The copolymers were synthesized under microwave irradiation. Briefly, for synthesize of copolymer 5 as an example, PEG5000 2.5 g were introduced into a dry round bottom flask equipped with a condenser and was placed in a Milestone Microsynth microwave (Italy). The PEG was irradiated for 10 min at 1000 watt and 120°C to increase melted PEG viscosity. Then to the dried viscous PEG, 7.5 g DL-lactide and 10 μL Sn(Oct) were added and the mixture was further irradiated and stirred at 1000 watt and 30 rpm while temperature was kept at 130°C for 25 min. In order to purify the synthesized copolymer; obtained copolymers were dissolved in an adequate amount of chloroform. Then the synthesized copolymers were precipitated by adding 10-fold cold diethyl ether. The purification process was repeated 3 times and the precipitates were freeze dried, and the products were kept at −20°C until use.

Characterization of the polyethylene glycol-poly (lactic acid) Copolymers

The 1H-nuclear magnetic resonance (1H-NMR) spectra of the PEG-PLA copolymers were recorded at room temperature using a Bruker AC 80 nuclear magnetic resonance spectrometer (Germany) in CDCl3.
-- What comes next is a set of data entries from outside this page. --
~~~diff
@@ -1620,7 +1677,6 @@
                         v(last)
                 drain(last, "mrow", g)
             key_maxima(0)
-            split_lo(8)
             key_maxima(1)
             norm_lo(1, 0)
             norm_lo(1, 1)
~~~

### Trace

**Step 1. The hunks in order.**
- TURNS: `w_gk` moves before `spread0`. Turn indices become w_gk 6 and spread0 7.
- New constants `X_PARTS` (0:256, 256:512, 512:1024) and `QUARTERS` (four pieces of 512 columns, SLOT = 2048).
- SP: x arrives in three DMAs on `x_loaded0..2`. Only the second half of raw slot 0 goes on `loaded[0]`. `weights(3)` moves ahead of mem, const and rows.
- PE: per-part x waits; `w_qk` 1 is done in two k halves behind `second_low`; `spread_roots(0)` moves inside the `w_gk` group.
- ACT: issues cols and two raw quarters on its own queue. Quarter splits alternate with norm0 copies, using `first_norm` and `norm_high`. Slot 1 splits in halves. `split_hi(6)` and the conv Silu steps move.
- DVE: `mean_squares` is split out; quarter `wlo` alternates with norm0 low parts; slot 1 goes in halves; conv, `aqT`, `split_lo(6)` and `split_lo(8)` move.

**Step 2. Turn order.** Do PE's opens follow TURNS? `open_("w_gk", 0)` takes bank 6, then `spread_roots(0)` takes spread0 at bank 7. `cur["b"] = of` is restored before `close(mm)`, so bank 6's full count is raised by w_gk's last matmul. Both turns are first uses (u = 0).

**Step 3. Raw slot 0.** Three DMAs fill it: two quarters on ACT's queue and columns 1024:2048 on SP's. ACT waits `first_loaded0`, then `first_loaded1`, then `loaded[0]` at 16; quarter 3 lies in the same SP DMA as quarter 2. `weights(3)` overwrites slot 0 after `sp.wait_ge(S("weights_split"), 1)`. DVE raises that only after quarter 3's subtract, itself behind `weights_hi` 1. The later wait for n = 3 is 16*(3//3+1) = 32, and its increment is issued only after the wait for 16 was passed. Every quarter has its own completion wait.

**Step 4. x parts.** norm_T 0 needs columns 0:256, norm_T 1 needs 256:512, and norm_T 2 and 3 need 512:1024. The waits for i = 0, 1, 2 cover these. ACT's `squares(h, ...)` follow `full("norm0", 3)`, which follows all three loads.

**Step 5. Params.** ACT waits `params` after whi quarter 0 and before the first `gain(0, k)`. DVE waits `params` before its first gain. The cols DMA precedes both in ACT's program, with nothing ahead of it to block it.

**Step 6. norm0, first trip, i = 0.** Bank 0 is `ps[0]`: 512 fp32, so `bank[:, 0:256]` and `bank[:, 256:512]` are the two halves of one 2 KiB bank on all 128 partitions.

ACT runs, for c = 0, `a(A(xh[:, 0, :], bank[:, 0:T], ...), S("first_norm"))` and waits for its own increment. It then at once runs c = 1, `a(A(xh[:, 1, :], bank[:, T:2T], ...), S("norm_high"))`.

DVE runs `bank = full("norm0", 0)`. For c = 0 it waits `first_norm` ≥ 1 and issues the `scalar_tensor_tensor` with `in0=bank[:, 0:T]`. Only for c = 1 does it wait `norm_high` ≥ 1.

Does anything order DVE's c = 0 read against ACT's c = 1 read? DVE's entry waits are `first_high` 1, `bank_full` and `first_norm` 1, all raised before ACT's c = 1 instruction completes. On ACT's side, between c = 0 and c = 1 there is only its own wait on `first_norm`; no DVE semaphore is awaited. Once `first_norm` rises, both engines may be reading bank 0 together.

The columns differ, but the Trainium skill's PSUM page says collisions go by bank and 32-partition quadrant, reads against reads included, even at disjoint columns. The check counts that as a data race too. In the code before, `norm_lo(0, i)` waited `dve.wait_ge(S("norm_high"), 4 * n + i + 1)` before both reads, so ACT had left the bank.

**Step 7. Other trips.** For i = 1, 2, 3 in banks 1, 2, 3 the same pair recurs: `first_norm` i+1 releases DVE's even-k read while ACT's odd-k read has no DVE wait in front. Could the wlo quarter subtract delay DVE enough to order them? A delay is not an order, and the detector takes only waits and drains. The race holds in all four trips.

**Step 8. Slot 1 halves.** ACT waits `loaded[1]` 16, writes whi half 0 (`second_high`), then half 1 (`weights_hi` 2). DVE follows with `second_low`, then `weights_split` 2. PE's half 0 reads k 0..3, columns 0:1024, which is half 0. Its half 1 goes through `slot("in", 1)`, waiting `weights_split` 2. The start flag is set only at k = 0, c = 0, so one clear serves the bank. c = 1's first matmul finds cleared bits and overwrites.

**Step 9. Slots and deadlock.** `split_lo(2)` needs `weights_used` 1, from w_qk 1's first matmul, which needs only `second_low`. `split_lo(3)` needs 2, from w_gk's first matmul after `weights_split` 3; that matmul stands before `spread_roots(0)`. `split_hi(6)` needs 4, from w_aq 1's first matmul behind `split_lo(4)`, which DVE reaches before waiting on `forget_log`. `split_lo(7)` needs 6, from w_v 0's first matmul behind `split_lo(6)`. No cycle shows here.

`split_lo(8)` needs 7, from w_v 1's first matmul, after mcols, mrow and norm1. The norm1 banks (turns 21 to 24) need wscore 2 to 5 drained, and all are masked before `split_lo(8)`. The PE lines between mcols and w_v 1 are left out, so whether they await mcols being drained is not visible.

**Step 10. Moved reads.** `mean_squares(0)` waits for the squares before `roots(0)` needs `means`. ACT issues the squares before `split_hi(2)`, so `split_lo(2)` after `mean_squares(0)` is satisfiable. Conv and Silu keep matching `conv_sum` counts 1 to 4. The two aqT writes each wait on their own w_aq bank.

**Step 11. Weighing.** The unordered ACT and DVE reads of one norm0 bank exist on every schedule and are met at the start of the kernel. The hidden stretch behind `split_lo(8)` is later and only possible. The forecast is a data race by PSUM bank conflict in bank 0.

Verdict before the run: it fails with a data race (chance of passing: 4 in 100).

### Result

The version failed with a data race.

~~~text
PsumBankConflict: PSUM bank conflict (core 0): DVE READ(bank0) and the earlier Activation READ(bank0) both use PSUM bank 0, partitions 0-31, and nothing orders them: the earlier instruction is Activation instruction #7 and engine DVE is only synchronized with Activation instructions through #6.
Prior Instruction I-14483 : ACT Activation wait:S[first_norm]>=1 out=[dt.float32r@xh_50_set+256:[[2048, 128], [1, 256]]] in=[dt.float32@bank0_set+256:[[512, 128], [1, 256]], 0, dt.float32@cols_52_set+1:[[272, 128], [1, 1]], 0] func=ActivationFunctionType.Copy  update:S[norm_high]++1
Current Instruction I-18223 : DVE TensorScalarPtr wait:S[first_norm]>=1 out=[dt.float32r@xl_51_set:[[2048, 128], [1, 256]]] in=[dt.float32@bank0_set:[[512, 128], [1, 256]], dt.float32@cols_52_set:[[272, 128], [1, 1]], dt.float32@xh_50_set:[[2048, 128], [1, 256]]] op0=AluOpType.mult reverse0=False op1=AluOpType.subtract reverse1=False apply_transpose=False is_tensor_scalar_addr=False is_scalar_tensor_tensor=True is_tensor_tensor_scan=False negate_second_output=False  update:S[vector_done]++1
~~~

The 1HNMR spectra were used to estimate Mn of copolymers from the integration ratio of resonances at 5.4 ppm originated from CH of the PLA block and CH2 of the ethylene glycol at 3.8 ppm according to the method established by Jeong et al.[23]

Molecular weights and polydispersity were determined using the Agilent gel permeation chromatography (GPC)-Add-on system and refractive index signal detector recording at 212 nm coupled to the PL gel columns and operated at temperature 25°C. The molecular weights were calibrated with polystyrene standards. Tetrahydrofuran was used as eluent (flow rate: 1 mL/min), and the sample injection volume was 10 μL.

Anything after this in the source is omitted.